Excerpts from a dataset
==============================
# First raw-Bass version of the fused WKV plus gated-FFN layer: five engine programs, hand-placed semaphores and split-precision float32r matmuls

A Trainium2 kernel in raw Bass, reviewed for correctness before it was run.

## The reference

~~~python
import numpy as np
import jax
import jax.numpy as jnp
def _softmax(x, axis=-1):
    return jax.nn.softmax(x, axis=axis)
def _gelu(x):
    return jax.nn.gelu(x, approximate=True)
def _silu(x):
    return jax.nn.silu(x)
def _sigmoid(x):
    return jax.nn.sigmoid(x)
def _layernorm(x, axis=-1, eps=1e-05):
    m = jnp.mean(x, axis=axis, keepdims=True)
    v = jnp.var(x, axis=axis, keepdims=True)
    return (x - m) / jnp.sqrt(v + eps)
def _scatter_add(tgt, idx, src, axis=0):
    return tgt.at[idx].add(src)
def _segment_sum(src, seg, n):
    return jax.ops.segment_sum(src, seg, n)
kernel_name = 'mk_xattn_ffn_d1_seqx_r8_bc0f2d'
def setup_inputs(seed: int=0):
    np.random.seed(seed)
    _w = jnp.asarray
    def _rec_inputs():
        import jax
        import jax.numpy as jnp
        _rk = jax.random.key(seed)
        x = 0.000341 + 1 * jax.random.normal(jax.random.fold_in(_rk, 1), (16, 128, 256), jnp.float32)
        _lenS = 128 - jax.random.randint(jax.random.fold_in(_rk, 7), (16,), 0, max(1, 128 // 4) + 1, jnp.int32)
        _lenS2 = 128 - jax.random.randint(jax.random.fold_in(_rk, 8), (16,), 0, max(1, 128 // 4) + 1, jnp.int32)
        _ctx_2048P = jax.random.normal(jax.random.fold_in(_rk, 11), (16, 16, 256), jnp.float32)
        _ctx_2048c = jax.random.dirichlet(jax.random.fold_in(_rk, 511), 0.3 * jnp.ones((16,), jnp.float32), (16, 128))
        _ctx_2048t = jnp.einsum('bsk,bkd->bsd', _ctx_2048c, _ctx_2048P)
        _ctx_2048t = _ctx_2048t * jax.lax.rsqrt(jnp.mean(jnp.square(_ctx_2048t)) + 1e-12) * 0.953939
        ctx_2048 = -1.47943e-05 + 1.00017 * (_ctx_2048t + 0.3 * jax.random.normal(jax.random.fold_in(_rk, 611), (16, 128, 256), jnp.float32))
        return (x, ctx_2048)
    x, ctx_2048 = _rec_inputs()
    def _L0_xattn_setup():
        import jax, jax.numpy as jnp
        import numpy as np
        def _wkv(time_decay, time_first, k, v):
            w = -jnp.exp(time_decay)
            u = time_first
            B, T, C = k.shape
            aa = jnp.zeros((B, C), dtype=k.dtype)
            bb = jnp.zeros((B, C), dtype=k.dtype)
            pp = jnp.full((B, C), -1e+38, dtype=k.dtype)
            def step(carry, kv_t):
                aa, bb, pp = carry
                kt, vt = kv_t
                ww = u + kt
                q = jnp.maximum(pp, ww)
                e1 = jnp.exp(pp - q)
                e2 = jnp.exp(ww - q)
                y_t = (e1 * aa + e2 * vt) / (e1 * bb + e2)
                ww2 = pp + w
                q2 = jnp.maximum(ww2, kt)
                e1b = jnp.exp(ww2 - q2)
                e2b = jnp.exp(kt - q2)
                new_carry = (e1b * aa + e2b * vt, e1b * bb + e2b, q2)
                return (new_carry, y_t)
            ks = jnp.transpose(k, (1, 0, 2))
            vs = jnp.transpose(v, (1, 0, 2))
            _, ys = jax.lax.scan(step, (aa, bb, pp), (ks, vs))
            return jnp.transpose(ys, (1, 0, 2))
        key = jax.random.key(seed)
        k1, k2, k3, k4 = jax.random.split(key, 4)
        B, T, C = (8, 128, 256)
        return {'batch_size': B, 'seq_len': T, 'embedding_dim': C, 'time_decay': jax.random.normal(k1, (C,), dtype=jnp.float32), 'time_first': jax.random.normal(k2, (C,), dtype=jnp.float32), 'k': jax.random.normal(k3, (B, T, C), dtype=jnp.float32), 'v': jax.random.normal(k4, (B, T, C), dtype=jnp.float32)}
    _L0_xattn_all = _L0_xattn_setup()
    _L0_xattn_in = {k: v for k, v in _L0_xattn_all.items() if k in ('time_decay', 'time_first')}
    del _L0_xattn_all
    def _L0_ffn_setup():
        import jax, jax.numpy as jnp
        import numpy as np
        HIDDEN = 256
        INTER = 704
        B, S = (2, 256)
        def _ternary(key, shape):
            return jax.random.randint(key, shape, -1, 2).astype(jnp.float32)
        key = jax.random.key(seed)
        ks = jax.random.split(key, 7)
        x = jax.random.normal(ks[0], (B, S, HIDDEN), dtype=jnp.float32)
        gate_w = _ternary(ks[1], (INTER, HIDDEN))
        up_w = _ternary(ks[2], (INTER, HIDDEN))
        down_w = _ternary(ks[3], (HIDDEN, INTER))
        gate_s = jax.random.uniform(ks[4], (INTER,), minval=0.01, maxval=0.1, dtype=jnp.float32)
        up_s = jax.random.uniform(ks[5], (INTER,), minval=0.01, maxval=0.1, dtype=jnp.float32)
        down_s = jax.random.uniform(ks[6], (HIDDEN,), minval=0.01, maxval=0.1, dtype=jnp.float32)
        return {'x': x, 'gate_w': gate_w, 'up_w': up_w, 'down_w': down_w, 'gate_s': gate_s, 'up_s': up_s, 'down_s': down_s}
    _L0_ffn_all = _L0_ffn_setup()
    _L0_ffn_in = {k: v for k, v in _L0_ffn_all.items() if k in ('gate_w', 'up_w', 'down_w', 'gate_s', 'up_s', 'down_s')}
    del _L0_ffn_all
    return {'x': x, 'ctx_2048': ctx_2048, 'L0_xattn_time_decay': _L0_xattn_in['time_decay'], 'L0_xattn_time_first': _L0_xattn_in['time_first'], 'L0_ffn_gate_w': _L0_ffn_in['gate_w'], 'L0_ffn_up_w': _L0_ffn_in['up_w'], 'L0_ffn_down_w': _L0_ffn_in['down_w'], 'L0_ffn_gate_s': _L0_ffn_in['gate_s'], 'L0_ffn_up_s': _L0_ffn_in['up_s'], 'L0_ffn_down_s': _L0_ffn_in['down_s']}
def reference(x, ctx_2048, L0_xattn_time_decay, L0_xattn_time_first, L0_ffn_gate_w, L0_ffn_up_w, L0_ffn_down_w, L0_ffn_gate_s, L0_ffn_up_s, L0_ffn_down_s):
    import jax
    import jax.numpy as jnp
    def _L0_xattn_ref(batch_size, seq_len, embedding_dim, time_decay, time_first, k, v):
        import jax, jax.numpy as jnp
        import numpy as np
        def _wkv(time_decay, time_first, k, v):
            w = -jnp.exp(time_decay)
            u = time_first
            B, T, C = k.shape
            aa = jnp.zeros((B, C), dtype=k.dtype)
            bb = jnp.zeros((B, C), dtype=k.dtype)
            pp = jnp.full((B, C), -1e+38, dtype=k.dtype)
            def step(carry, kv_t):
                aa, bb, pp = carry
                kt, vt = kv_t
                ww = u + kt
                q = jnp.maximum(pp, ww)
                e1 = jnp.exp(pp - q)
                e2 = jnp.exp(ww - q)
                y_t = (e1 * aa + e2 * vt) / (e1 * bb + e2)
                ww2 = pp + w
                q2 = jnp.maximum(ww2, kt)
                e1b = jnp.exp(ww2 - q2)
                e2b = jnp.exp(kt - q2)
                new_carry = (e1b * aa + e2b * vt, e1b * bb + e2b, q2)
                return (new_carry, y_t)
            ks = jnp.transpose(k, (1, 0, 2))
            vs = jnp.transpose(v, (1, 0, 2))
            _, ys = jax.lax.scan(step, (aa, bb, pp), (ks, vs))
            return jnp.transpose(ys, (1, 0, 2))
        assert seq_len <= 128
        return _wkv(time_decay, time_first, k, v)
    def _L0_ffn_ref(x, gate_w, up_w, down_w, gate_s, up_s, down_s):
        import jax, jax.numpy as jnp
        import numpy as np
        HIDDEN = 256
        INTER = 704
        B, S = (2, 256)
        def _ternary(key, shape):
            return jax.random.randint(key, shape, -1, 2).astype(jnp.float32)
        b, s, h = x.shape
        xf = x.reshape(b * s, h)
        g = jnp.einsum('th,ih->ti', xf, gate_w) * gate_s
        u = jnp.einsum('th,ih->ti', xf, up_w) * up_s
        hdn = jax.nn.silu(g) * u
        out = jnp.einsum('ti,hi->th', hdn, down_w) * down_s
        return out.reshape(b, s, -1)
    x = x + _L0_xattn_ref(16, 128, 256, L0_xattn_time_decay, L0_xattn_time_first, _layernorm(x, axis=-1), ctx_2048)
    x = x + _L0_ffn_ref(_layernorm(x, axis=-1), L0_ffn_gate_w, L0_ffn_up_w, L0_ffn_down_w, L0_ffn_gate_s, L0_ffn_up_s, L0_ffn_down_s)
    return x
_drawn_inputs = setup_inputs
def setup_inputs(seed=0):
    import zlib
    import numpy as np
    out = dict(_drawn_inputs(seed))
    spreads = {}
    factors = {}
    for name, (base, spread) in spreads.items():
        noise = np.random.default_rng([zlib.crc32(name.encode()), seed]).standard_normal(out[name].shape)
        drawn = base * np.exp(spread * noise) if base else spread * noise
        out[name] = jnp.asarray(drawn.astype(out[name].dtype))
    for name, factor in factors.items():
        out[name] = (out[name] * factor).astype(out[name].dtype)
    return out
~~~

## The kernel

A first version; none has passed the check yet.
==============================
— AIM OF THE TASK —
The line with "1e-12) * 0.953939" marks the end; reproduce exactly every line from the start of the entries up to it, that line included.

— TASK RESULT —
# First raw-Bass version of the fused WKV plus gated-FFN layer: five engine programs, hand-placed semaphores and split-precision float32r matmuls

A Trainium2 kernel in raw Bass, reviewed for correctness before it was run.

## The reference

~~~python
import numpy as np
import jax
import jax.numpy as jnp
def _softmax(x, axis=-1):
    return jax.nn.softmax(x, axis=axis)
def _gelu(x):
    return jax.nn.gelu(x, approximate=True)
def _silu(x):
    return jax.nn.silu(x)
def _sigmoid(x):
    return jax.nn.sigmoid(x)
def _layernorm(x, axis=-1, eps=1e-05):
    m = jnp.mean(x, axis=axis, keepdims=True)
    v = jnp.var(x, axis=axis, keepdims=True)
    return (x - m) / jnp.sqrt(v + eps)
def _scatter_add(tgt, idx, src, axis=0):
    return tgt.at[idx].add(src)
def _segment_sum(src, seg, n):
    return jax.ops.segment_sum(src, seg, n)
kernel_name = 'mk_xattn_ffn_d1_seqx_r8_bc0f2d'
def setup_inputs(seed: int=0):
    np.random.seed(seed)
    _w = jnp.asarray
    def _rec_inputs():
        import jax
        import jax.numpy as jnp
        _rk = jax.random.key(seed)
        x = 0.000341 + 1 * jax.random.normal(jax.random.fold_in(_rk, 1), (16, 128, 256), jnp.float32)
        _lenS = 128 - jax.random.randint(jax.random.fold_in(_rk, 7), (16,), 0, max(1, 128 // 4) + 1, jnp.int32)
        _lenS2 = 128 - jax.random.randint(jax.random.fold_in(_rk, 8), (16,), 0, max(1, 128 // 4) + 1, jnp.int32)
        _ctx_2048P = jax.random.normal(jax.random.fold_in(_rk, 11), (16, 16, 256), jnp.float32)
        _ctx_2048c = jax.random.dirichlet(jax.random.fold_in(_rk, 511), 0.3 * jnp.ones((16,), jnp.float32), (16, 128))
        _ctx_2048t = jnp.einsum('bsk,bkd->bsd', _ctx_2048c, _ctx_2048P)
        _ctx_2048t = _ctx_2048t * jax.lax.rsqrt(jnp.mean(jnp.square(_ctx_2048t)) + 1e-12) * 0.953939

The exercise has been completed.